Ever since the first manufactured planes took flight, the aviation industry has always been at the heart of modern science and engineering. It is but natural that they are still using the latest technologies, data, and observations to improve the flying experience in today's modern age.
Today, from the moment you start thinking about booking a flight to the moment you or your goods step out of the flight, there are innumerable ways that data and machine learning continue to transform the entire aviation industry.
According to a report by Markets and Markets, the aviation analytics market is prepared to grow from USD 1.7 billion in 2020 to USD 3.0 billion by 2025. Let's take a deeper look at some areas in which data science and machine learning have brought a massive transformation.
Flight safety
From day one to even now, commercial flights have been under intense scrutiny for the safety and security of goods and passengers. Airlines have to ensure that their flights surpass all mandatory safety requirements while maintaining and improving the quality of their services, providing customers' comfort while keeping the flight's costs within tight budget constraints. And now, after the covid pandemic, ensuring sanitization standards and screening for potential disease-bearing travelers added another level of complication into the mix.
According to PwC, unplanned security maintenance causes up to 30% of total delay time in transportation, which predictive analytics can quickly reduce to a great extent. From manufacturing plants and assembly lines to airport review sites before and after each flight, technology developed with state of the art computer vision models also accurately measures the dimensions, weight, size, and count of the goods before optimizing the goods' location for safety at every touchpoint.
The ability to closely monitor passengers and goods transported without putting other humans at risk, identifying vulnerabilities, and even enabling safeguards against them has been possible only because of the advances in data science.
Revenue Management & Pricing Optimisation
Have you ever noticed the flight prices suddenly rise as the flight gets booked more and more? The factors behind this are not as simple as competing prices or risk, but incorporate an increase in operational workload, the cost of fuel increasing with the weight that a flight has to carry, etc.
Furthermore, airlines aren’t really selling seats from A to B anymore. They sell seat selection, extra leg room, pre-ordered meals on board, merchandise, extra bags on board, extra check-in bags, priority boarding etc. In fact, low-are airlines have mastered the ancillary product part. Wizz Air, a low-cost European airline, makes around 40% of its revenue from ancillary products alone.
Obviously, airlines have come far since the 70s when revenue management started to dominate the industry. Now, there’s even one-on-one pricing models being implemented. For example, what if John and Jane are both flying from Dublin to Madrid. The airline knows that John has never purchased a seat in the past, never buys anything on board, never checks a bag and literally only pays for the seat. Jane, on the other hand, always checks in an extra bag, purchases priority boarding, and pays extra to sit at the front by the aisle. Obviously, the airline makes more money from Jane than John. Therefore, the airline should be willing to offer Jane a ticket at a lower price than John.
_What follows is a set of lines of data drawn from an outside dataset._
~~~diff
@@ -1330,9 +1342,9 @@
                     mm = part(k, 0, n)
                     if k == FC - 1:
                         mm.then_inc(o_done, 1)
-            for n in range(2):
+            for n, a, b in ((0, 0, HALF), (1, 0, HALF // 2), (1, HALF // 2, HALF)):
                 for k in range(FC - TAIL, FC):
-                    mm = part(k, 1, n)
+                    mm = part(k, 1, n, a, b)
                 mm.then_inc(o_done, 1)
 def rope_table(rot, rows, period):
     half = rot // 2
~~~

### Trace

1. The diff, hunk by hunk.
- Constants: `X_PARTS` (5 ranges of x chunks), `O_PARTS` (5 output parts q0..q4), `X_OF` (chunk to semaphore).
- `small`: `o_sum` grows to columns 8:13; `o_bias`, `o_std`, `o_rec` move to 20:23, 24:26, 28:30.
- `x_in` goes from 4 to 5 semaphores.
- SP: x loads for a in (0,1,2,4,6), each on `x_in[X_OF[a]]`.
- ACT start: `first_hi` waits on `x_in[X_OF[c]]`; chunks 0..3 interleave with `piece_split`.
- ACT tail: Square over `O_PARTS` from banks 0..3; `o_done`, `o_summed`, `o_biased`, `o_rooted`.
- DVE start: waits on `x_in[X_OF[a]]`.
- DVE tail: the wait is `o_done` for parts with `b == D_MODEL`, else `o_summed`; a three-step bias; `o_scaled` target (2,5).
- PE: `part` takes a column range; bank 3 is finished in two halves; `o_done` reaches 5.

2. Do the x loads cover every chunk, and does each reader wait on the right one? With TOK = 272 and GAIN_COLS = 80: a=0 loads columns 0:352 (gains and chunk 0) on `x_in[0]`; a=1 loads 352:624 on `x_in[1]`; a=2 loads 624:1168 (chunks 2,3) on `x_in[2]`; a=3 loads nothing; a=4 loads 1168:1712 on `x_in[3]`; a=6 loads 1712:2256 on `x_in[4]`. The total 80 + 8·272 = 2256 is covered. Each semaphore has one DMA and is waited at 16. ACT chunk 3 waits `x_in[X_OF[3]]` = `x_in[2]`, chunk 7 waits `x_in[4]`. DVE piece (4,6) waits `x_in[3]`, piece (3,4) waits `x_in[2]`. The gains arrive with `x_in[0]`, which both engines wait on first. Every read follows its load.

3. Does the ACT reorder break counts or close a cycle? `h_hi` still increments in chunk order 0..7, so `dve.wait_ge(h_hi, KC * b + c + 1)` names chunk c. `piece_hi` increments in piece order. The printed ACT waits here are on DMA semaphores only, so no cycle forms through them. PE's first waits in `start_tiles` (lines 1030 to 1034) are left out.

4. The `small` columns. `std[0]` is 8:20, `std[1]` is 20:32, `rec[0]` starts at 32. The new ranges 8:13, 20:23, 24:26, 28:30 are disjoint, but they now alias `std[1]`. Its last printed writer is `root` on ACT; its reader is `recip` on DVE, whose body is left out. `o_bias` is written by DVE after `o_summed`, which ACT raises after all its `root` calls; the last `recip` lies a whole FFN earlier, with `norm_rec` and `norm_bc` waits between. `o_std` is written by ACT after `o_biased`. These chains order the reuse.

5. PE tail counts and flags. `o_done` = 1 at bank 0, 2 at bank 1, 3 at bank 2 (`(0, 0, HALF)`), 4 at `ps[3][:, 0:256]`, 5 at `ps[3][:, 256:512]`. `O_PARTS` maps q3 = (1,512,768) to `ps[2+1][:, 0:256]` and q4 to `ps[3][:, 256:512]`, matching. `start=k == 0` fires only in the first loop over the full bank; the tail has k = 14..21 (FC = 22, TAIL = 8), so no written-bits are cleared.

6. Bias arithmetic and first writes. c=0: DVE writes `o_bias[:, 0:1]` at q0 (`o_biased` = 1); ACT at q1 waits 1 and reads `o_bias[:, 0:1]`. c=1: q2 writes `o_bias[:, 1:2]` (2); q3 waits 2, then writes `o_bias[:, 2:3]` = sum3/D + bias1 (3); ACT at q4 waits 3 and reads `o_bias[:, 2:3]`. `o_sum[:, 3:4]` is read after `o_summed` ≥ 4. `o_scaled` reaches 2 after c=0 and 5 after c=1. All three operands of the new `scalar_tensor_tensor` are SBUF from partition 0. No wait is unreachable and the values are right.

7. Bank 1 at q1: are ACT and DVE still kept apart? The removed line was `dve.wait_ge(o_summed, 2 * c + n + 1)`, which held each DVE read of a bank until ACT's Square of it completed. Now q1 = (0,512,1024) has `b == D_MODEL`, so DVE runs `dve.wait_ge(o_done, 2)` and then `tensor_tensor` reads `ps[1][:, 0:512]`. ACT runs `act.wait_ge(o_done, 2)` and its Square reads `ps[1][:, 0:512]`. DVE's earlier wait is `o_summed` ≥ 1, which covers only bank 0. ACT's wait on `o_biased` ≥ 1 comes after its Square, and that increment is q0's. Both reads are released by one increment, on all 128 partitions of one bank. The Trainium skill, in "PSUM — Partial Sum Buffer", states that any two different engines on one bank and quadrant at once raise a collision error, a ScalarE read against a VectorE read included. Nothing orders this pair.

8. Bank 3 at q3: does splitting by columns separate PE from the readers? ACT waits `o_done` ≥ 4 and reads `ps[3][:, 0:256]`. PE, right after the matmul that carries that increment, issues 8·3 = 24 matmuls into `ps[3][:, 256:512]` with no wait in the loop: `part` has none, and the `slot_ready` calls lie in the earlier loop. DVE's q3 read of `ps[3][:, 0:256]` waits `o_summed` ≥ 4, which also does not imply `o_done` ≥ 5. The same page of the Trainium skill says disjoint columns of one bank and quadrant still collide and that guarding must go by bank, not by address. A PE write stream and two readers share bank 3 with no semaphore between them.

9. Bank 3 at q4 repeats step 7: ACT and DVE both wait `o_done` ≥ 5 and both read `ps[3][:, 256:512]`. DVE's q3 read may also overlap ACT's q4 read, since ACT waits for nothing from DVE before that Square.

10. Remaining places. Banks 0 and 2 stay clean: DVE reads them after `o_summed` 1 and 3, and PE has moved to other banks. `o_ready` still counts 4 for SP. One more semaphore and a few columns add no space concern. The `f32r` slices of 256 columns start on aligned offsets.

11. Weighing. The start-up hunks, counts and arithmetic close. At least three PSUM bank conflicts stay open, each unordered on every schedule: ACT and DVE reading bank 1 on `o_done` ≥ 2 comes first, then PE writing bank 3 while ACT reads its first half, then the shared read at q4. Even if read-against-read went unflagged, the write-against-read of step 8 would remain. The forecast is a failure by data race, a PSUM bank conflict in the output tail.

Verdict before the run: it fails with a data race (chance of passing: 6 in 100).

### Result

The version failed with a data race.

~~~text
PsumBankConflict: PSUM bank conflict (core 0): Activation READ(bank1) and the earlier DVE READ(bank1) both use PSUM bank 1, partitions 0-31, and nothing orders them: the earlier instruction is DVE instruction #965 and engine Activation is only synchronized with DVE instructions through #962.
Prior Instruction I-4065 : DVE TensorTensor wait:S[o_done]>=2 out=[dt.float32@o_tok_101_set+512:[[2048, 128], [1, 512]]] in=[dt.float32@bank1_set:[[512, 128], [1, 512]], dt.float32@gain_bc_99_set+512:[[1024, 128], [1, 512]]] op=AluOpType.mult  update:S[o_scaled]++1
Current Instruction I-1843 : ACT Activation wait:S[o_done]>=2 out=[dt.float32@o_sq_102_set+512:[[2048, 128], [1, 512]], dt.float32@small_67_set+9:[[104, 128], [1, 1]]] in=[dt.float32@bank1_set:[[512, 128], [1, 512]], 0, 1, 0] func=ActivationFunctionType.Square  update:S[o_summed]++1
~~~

Data science and predictive analytics using machine learning techniques, is taking pricing optimization to the next level. The technology used today was not even available 5 years ago, making this truly a revolutionising period where everything is new for most organisations.
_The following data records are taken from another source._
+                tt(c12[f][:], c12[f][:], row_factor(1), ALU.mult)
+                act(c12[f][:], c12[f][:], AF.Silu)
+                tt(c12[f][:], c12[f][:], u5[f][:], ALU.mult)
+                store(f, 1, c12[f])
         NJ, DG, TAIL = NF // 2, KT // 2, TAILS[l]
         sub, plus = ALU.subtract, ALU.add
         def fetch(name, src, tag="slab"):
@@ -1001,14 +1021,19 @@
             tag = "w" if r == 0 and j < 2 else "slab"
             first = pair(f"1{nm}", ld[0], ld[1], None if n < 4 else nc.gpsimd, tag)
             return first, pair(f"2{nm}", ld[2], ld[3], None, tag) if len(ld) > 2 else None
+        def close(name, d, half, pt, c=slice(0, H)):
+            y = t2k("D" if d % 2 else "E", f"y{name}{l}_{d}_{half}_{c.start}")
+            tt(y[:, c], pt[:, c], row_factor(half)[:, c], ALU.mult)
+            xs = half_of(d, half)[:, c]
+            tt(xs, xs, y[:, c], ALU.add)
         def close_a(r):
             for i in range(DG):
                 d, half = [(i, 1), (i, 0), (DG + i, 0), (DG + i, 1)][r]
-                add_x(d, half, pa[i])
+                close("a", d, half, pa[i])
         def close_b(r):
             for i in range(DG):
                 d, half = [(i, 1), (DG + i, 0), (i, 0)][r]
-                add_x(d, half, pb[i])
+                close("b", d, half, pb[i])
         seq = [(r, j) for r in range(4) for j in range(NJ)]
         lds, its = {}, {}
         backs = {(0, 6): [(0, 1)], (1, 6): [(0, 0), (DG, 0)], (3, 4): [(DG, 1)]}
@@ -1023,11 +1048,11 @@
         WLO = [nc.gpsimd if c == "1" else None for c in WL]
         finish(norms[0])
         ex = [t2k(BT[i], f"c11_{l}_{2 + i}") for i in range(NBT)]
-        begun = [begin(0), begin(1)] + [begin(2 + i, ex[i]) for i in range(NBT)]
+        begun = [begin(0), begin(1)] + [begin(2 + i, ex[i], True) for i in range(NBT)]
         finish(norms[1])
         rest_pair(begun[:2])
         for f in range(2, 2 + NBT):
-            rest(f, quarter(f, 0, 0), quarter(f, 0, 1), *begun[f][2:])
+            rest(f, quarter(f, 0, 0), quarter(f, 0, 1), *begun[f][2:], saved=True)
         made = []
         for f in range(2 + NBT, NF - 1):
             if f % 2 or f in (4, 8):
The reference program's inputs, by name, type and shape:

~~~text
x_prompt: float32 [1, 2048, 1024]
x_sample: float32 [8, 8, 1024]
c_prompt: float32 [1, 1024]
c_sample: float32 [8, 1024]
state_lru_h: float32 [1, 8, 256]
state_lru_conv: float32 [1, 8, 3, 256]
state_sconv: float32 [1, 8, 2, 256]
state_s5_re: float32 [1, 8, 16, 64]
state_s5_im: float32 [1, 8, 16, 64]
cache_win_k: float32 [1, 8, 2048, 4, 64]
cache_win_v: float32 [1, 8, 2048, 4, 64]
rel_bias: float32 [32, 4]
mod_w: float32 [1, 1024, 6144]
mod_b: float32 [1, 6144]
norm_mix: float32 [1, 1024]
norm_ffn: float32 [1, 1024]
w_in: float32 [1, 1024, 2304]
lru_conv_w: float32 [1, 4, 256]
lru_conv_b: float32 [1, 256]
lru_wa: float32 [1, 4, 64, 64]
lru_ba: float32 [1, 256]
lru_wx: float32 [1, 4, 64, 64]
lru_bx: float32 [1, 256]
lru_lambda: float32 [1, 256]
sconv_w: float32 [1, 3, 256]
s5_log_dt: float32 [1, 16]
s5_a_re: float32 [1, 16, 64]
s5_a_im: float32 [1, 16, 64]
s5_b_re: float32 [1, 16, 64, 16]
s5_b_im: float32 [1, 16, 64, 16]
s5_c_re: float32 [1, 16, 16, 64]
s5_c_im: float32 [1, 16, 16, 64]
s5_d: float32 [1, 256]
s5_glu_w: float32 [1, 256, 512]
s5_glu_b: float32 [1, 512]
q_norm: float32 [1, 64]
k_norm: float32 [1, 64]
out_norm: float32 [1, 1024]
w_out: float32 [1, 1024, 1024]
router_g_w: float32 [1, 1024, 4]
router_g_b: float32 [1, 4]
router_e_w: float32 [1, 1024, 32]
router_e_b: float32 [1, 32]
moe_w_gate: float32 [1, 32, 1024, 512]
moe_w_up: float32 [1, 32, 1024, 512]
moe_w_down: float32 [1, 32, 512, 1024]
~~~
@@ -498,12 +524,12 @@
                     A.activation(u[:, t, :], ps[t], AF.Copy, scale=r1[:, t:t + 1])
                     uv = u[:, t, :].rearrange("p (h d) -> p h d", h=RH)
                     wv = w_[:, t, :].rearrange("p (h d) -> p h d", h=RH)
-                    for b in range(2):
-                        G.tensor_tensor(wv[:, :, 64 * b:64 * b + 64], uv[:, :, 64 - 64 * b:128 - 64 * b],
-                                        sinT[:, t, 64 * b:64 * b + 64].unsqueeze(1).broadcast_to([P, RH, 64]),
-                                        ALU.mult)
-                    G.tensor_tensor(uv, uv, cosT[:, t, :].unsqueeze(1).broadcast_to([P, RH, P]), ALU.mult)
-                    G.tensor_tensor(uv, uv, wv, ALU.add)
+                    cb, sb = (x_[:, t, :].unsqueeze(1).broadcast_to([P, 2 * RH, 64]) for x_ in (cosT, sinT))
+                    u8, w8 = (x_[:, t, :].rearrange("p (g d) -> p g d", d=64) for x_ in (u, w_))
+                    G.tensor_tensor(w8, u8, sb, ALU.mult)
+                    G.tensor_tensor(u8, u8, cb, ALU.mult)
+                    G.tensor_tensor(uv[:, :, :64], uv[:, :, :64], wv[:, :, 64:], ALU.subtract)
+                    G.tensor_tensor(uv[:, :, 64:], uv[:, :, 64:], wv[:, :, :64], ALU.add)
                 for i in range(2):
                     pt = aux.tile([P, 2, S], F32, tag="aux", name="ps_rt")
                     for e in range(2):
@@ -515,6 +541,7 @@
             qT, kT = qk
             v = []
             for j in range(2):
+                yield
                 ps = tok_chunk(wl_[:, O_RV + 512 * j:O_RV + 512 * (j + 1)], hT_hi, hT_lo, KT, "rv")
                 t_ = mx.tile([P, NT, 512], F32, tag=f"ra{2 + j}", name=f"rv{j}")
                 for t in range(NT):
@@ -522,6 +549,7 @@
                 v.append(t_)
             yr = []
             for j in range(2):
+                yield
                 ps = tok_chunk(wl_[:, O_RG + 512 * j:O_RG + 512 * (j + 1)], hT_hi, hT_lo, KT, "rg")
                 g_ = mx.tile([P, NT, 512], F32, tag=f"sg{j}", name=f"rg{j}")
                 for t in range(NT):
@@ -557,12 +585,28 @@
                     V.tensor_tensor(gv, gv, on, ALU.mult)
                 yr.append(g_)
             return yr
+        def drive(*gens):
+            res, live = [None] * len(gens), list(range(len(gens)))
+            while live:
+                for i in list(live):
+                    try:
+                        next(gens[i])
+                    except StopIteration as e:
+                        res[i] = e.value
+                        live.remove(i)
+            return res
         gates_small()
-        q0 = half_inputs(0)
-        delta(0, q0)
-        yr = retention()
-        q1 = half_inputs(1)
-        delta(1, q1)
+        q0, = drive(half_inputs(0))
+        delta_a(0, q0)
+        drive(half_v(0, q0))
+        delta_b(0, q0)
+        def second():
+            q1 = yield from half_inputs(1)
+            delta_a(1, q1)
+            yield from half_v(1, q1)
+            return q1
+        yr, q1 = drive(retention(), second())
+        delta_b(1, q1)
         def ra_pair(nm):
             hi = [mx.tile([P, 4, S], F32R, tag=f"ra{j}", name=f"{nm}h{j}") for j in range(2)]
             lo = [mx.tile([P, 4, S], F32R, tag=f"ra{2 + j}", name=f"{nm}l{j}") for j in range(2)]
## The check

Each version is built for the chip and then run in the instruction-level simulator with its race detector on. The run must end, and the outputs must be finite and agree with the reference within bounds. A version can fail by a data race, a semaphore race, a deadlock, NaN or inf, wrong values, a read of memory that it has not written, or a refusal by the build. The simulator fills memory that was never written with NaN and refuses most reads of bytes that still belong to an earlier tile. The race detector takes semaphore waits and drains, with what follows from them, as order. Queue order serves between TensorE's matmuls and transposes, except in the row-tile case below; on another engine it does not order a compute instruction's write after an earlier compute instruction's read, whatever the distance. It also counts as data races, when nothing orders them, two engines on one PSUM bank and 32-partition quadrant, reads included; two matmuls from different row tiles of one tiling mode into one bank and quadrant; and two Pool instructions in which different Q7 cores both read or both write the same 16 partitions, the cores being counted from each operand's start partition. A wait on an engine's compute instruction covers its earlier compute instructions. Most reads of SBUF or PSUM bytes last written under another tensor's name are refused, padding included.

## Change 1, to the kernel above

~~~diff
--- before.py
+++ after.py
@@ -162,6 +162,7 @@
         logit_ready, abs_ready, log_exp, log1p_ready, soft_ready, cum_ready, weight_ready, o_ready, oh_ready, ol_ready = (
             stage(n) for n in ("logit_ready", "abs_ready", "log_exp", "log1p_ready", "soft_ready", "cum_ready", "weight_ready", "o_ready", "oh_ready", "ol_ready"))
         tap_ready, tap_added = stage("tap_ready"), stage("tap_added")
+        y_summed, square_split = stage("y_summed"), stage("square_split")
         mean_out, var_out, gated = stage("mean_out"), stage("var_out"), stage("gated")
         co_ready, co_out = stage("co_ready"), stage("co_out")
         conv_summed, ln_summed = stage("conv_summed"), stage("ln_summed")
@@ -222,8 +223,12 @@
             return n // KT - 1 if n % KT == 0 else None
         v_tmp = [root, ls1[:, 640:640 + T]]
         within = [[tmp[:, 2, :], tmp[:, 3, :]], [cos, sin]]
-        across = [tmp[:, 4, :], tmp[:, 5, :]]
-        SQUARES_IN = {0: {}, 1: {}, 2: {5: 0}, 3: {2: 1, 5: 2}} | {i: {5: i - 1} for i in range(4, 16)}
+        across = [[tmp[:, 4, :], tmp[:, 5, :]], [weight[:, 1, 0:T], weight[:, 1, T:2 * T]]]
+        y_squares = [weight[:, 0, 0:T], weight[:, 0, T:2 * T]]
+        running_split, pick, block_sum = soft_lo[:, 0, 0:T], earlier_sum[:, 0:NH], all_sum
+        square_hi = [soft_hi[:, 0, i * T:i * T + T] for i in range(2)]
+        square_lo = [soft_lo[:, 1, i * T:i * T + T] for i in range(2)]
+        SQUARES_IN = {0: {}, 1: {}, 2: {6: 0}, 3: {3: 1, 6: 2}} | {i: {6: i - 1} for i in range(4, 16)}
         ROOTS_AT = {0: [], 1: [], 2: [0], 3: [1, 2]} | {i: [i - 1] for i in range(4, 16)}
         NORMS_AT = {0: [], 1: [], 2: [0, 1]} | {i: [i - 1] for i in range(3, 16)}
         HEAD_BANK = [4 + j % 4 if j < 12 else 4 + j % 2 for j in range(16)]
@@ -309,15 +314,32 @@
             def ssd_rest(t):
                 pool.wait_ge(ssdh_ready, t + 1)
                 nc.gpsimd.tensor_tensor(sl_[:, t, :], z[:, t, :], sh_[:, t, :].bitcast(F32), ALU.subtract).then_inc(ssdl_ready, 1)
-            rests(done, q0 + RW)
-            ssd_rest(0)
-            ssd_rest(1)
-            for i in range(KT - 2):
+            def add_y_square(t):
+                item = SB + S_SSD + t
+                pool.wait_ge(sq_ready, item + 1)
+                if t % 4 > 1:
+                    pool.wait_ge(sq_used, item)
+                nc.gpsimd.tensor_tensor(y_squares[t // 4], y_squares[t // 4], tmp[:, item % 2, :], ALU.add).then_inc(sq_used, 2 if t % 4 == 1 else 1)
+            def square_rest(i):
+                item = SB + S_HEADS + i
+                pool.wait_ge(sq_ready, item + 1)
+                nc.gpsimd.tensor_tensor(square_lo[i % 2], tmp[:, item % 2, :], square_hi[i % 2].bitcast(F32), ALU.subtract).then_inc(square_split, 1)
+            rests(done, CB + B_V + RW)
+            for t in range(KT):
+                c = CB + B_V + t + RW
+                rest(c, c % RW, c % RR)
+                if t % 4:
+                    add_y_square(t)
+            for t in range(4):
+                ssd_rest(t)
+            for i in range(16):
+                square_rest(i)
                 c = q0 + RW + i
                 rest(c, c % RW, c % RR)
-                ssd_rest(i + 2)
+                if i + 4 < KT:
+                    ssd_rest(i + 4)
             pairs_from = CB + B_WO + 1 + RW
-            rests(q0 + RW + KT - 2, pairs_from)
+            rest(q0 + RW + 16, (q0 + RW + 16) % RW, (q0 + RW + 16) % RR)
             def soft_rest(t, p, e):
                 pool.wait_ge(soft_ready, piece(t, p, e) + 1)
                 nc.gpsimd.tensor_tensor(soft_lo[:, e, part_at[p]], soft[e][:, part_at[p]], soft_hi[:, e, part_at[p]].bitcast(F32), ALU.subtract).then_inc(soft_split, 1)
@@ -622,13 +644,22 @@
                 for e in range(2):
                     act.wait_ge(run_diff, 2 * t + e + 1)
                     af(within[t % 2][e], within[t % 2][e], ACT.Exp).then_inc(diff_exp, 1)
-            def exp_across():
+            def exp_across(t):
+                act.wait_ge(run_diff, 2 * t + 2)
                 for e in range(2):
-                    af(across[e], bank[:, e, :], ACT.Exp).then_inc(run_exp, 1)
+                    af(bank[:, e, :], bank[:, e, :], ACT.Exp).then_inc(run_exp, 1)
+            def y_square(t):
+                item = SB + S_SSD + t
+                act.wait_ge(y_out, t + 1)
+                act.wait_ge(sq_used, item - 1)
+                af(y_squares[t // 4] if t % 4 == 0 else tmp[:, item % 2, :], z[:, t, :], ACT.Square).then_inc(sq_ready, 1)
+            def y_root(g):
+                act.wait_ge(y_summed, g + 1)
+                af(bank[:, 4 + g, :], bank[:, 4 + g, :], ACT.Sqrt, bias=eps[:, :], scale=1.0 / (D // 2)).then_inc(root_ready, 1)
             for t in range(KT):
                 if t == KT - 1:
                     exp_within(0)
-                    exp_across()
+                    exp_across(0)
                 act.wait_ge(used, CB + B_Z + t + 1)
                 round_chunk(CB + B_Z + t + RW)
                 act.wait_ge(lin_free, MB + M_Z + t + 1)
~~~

Airlines today are on a strict budget. Modern revenue-management systems help airlines schedule airplanes on different routes, select passengers on connecting trips, and ensure that most planes depart at the max possible capacity while maintaining security standards and incorporating customer preferences.
These efficiencies generally flow through to passengers, who can then give less for each ticket and service. These systems try to integrate information from all kinds of data and models available such that suitable potential passengers get to pay the right price for a flight and that the airlines can also successfully sustain themselves.
Customer Experience
When a carrier is in the air, it is natural for both passengers and goods owners to get anxious about their flights and track them. These days, because of the transformation brought about by data and data science, it is common for customers to know their flight status and expected flight duration in real-time.
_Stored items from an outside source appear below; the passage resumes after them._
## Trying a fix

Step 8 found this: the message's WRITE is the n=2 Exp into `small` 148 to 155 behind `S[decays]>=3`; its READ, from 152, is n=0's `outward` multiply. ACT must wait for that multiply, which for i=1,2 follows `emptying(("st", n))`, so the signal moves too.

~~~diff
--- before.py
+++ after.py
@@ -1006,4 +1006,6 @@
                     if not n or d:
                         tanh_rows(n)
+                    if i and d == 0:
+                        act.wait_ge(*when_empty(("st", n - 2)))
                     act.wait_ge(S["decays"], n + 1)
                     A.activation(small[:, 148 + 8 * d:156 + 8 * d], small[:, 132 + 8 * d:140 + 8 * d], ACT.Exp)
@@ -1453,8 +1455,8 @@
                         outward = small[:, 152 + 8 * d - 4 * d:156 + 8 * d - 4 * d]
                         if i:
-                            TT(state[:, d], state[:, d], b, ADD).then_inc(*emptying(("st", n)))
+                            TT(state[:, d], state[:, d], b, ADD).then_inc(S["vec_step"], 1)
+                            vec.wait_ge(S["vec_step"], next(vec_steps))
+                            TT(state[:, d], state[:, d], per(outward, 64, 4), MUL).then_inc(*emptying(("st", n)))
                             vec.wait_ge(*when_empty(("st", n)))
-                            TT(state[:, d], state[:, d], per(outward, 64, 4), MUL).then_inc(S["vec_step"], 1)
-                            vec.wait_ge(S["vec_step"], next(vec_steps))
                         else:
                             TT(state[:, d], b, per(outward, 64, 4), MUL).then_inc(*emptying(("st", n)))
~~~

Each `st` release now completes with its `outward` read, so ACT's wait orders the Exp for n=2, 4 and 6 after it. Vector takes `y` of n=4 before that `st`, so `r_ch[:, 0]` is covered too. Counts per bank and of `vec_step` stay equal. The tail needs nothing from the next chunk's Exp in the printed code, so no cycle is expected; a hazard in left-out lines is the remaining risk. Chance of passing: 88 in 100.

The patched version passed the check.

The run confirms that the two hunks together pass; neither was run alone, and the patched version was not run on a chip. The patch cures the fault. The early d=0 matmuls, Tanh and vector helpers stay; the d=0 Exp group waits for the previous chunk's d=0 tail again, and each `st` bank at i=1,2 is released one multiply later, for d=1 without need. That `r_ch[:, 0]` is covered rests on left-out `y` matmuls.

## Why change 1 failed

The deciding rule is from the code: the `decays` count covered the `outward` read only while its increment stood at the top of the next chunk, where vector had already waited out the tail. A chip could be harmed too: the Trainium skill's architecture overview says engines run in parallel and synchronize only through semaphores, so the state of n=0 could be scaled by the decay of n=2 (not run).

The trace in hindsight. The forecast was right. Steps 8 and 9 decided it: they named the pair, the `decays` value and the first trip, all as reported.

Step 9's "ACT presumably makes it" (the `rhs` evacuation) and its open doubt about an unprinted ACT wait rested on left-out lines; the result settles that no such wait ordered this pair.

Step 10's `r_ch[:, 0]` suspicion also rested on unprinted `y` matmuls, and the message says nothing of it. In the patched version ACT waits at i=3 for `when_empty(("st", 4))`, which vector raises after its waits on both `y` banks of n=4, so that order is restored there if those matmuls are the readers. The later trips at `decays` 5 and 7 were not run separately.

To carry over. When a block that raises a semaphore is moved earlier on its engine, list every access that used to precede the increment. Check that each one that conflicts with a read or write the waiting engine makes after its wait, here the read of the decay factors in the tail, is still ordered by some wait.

While commercial flights use the latest technological developments to make real-time information on cargo available, premium passenger airlines periodically make their current location and their speed, altitude, etc., available even during the flight. To improve the passengers' experience, several airlines have started using sentiment analysis techniques to provide amenities like customized in-flight meals, movies, and other media and entertainment tools during the in-flight journey using feedback analysis.
According to a recent Mckinsey report, systems that improved the targeting and timeliness of offers across specific customer segments increased booking conversion rates by up to one percentage point and reduced marketing costs by 5 to 10 percent.
Conclusion
Commercial and passenger flights across the globe have undergone a massive transformation in recent years because of the increasing importance given to data and its proper utilization. During the pandemic, the lack of passengers had brought down passenger airline usage to a minimum, and commercial freight flights were the lifeline for the aviation industry. However, according to McKinsey, the improvement in digital infrastructure brought about by data and its usage has much longer impacts. It will continue to help the industry for years to come.